At 73, Prince Charles has spent virtually his entire life in waiting. Queen Elizabeth has shown remarkable longevity (although her mother lived to be 101) as well as resilience. She has had to put up with a vast number of indiscretions in the royal family, most recently Prince Andrew being forced to settle a sex abuse lawsuit that stemmed from his association with Jeffrey Epstein. Yet, most of the royal wrath has been aimed at Harry and Meghan for breaking ranks and making a go of it on their own in LA. Meanwhile, Charles bides his time.
The Queen has passed some of her duties onto him, but most of these had previously belonged to his father. No one is ready to call him King, and many would like to see him abdicate and pass the title onto his eldest son, William, who is far more popular among the English populace. That's unlikely to happen as Charles has been waiting for this moment far too long to pass it over.
Not that he hasn't occupied his time. After a rather cavalier beginning, he settled down more and less, and tried his hand at a great number of things, ranging from architectural criticism to watercolors. I won't get into his marriage with Lady Diana, as it simply becomes too complex and unpleasant to recall.
Lately, he has taken on "affordable housing," if you can call it that. His Poundbury looks like something out of Edwardian times, with the cheapest one-bedroom flat selling for 190,000 quid.
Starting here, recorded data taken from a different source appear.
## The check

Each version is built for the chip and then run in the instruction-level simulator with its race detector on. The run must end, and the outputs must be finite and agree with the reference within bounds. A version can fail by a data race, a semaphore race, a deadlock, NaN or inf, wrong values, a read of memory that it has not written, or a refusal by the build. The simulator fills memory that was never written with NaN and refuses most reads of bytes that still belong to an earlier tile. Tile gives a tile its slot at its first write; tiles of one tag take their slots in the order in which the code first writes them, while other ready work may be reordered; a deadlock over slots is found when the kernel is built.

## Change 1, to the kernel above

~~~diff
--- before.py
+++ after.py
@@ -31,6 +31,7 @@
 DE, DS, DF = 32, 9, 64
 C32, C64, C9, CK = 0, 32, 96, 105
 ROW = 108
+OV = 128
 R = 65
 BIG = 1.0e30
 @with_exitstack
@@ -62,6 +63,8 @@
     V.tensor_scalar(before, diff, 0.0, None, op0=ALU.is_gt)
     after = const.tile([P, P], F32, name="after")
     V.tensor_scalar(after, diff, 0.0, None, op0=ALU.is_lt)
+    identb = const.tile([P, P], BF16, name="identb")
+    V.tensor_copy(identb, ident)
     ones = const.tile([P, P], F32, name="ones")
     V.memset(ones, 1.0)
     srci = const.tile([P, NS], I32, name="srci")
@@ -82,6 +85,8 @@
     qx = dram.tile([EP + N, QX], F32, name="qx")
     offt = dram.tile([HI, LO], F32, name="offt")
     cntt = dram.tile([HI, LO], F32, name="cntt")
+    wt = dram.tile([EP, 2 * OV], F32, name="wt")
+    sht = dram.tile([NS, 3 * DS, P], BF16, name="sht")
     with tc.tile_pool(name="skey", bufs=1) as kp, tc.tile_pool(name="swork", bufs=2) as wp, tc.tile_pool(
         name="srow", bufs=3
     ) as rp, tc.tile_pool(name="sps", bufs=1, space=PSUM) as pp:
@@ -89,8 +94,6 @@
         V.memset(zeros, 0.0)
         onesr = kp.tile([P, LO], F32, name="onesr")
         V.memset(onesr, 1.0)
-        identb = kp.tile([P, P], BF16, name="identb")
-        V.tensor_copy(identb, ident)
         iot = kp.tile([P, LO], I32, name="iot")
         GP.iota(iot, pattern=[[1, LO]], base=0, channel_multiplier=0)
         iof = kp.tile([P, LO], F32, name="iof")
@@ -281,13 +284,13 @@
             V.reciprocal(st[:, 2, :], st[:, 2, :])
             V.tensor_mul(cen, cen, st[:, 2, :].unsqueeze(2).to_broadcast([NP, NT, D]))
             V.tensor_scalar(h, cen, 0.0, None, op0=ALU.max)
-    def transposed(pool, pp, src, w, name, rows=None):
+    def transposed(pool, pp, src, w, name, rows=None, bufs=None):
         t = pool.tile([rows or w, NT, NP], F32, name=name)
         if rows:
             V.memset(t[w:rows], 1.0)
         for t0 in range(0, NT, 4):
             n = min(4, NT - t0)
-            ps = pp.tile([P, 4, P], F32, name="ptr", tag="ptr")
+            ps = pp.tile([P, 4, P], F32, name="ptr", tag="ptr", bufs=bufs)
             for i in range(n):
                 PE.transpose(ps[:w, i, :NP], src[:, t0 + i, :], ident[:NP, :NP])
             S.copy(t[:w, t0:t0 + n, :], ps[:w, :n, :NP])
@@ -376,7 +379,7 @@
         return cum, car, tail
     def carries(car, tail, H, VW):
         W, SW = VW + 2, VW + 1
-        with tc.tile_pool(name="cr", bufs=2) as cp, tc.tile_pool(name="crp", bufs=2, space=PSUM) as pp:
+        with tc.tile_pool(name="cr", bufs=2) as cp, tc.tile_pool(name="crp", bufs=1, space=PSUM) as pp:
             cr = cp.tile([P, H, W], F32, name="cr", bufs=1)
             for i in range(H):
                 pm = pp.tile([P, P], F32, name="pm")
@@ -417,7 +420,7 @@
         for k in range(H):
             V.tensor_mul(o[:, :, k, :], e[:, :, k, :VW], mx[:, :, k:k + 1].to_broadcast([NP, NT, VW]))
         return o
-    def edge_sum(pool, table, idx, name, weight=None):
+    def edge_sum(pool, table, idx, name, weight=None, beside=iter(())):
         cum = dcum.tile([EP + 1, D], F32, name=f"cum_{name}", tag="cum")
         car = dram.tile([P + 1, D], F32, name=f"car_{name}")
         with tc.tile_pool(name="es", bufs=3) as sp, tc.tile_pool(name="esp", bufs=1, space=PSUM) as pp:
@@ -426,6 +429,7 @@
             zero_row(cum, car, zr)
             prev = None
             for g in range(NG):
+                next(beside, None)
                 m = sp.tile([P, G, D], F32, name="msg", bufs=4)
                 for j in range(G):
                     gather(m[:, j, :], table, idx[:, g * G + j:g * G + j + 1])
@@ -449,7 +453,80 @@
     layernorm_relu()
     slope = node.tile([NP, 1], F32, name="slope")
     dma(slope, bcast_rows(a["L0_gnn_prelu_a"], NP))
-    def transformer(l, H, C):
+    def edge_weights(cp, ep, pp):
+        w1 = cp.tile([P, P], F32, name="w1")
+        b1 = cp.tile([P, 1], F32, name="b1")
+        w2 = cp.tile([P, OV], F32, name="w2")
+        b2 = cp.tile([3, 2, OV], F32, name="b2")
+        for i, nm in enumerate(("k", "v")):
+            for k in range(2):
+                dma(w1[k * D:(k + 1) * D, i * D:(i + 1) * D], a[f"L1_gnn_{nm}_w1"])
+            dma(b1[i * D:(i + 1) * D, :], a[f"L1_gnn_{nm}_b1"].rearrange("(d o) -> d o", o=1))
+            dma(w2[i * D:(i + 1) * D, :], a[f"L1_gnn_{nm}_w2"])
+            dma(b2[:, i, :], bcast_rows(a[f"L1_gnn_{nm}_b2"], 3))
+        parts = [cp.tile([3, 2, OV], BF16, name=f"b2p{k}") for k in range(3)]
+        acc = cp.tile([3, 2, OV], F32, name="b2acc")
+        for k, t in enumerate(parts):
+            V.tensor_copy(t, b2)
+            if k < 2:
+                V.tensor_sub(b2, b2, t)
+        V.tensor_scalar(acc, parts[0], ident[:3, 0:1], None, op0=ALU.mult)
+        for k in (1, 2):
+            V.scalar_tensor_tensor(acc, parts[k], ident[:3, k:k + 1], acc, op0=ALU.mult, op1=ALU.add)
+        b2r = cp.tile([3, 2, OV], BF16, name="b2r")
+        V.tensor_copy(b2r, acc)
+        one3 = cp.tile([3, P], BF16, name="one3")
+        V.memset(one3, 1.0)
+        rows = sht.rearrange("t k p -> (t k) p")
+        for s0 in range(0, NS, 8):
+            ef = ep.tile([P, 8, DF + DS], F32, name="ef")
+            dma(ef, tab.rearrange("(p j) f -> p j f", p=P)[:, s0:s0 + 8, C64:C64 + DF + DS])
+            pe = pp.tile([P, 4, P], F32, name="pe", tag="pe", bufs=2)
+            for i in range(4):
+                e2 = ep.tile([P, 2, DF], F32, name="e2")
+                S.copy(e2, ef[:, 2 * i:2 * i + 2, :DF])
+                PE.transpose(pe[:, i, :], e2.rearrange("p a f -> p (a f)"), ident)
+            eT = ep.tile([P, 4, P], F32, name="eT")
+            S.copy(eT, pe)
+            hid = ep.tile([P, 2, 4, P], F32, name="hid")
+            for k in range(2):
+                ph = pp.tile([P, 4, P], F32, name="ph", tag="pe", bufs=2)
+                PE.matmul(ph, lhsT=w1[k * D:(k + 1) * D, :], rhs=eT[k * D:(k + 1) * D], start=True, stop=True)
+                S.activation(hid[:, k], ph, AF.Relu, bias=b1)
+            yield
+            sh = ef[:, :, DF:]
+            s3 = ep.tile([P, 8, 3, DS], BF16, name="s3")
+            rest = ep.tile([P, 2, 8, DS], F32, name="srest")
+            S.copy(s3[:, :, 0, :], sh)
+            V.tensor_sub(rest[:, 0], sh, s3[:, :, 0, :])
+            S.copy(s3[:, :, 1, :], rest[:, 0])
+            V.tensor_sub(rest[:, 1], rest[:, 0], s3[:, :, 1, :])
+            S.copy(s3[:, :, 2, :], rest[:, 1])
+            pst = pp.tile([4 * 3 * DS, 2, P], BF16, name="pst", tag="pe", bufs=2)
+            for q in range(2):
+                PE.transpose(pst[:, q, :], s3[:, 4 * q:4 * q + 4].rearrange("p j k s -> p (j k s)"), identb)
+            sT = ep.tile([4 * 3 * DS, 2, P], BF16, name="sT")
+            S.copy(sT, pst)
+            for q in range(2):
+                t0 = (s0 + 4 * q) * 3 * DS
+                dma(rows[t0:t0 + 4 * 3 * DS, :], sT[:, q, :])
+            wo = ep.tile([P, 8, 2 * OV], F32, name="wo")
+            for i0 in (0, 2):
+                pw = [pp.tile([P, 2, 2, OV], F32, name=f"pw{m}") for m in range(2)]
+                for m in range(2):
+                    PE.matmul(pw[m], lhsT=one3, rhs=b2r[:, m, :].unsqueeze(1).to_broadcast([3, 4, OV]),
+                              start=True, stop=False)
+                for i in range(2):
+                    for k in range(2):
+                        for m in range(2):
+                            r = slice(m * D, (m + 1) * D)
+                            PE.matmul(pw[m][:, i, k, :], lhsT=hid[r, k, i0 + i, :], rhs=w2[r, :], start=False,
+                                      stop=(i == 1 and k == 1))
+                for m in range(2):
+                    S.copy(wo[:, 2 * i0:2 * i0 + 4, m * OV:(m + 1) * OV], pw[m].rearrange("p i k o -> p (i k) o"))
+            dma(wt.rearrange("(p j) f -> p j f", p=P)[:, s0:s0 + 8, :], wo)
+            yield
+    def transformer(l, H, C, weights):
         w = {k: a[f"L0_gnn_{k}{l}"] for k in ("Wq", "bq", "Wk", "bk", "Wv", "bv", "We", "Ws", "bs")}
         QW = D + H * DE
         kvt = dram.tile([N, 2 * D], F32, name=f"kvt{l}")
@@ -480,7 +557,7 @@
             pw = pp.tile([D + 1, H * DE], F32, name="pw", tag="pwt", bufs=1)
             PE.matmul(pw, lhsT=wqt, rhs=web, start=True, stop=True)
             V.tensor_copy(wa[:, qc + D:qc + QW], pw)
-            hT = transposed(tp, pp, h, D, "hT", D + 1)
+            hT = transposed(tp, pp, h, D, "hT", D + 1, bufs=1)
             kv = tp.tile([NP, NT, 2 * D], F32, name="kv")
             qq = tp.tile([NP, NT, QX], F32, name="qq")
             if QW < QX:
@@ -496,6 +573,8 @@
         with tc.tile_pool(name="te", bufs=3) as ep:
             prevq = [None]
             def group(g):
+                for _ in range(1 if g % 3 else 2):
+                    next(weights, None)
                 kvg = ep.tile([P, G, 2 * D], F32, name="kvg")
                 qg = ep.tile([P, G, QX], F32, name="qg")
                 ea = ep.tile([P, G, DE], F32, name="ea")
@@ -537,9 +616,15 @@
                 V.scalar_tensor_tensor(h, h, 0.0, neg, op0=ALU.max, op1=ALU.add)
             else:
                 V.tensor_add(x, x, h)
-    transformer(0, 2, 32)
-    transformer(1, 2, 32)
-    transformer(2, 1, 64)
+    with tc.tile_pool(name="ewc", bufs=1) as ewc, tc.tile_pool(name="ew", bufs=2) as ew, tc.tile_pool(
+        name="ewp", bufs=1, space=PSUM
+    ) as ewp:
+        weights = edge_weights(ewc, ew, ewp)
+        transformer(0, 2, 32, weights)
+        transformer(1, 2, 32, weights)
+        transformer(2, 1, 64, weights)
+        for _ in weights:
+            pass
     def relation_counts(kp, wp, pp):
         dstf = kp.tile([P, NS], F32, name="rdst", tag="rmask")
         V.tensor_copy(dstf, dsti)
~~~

You might call it the maid's room.
Charles has been a stern critic of contemporary architecture, admonishing the Royal Institute of British Architects time and again. Much of his wrath was aimed at Sir Richard Rogers, who until his death in 2021 was widely regarded as the greatest living British architect. Charles simply couldn't get his modern forms, favoring traditional architecture instead. So, the Prince set about making his model village in 1993, which now bears fruition nearly 30 years later.
You can take Poundbury or leave it. He enlisted the Luxembourg architect, Leon Krier, who drew up the town plan along the same lines as Seaside, Florida, which he had previously consulted on. It harks back to the more gentle times of England, recalling the virtues of Ebenezer Howard's Garden Cities. I suppose in this sense you can call it sustainable. This movement has been dubbed New Urbanism, and has become very popular among those trying to evoke more simple times. Disney built several villages along these lines in Central Florida, such as Celebration, which takes this urbanism to the level of kitsch.
Granted, modern architecture can be overwhelming at times, but you can achieve these same urban goals with modern forms. Charles Moore did it with Sea Ranch, California, in the 1970s, which looks as fresh today as it did when it was started. In fact, many modern architects have experimented with local vernacular forms, seeing if they can turn them into something fresh and inspiring. The whole point of architecture is to capture the times we live in.
Not so for Prince Charles, he prefers the staid architecture he grew up in, and feels these traditional forms are timeless. He sees Poundbury as his architectural legacy.
I suppose there are worse things he could have done, like become a painter. His watercolors were once on exhibit in Vilnius, and very few local art critics came away impressed, least of all my mother-in-law. She said she did better watercolors in high school. Like his architecture, Charles seems trapped in the past. As bad as they are, they sure do make the rounds. I don't know if this is something he still does, or if the same watercolors are on perpetual tour.
Suffice it to say, Charles in no way represents progress. He isn't going to further the Crown one bit. Rather, he will sink it into an even deeper miasma than it already is. Whether his creative abilities were stifled as a child in that rough boarding school his father shipped him away to, or he simply lacked the creative genius to ever be more than a prince in waiting is anyone's guess.
The worst part about it is that William will now be forced to wait. Hopefully, not as long as his father, but most likely he won't take the throne before he turns 60, as it seems this royal family has remarkable longevity in its genes.